WHAT IS EXPECTED - Please give an exact copy of every line from the one holding "ordered behind it." through the final line of the records below.

-----

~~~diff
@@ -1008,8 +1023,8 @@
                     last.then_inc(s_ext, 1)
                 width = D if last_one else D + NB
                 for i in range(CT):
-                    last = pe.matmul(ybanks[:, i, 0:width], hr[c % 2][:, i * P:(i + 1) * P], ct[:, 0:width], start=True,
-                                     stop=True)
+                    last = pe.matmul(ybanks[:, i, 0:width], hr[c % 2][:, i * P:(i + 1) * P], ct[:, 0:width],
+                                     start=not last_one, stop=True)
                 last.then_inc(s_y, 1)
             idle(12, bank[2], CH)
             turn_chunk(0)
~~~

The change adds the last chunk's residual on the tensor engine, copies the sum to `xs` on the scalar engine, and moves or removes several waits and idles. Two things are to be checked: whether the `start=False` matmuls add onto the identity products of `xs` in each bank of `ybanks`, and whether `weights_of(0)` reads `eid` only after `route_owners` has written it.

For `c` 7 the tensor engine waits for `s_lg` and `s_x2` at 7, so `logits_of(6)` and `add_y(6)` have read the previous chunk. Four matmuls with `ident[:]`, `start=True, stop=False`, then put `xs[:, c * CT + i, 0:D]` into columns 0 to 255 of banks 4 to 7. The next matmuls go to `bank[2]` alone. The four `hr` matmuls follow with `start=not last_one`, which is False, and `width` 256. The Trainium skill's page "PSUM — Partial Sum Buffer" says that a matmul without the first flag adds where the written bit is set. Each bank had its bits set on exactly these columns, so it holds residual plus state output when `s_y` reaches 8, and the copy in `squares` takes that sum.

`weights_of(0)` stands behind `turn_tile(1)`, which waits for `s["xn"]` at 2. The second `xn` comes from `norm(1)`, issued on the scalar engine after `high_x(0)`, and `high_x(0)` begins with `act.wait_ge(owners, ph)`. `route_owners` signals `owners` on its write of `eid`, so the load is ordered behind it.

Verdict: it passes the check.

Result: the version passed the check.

-----

TASK ANSWER -
`weights_of(0)` stands behind `turn_tile(1)`, which waits for `s["xn"]` at 2. The second `xn` comes from `norm(1)`, issued on the scalar engine after `high_x(0)`, and `high_x(0)` begins with `act.wait_ge(owners, ph)`. `route_owners` signals `owners` on its write of `eid`, so the load is ordered behind it.

Verdict: it passes the check.

Result: the version passed the check.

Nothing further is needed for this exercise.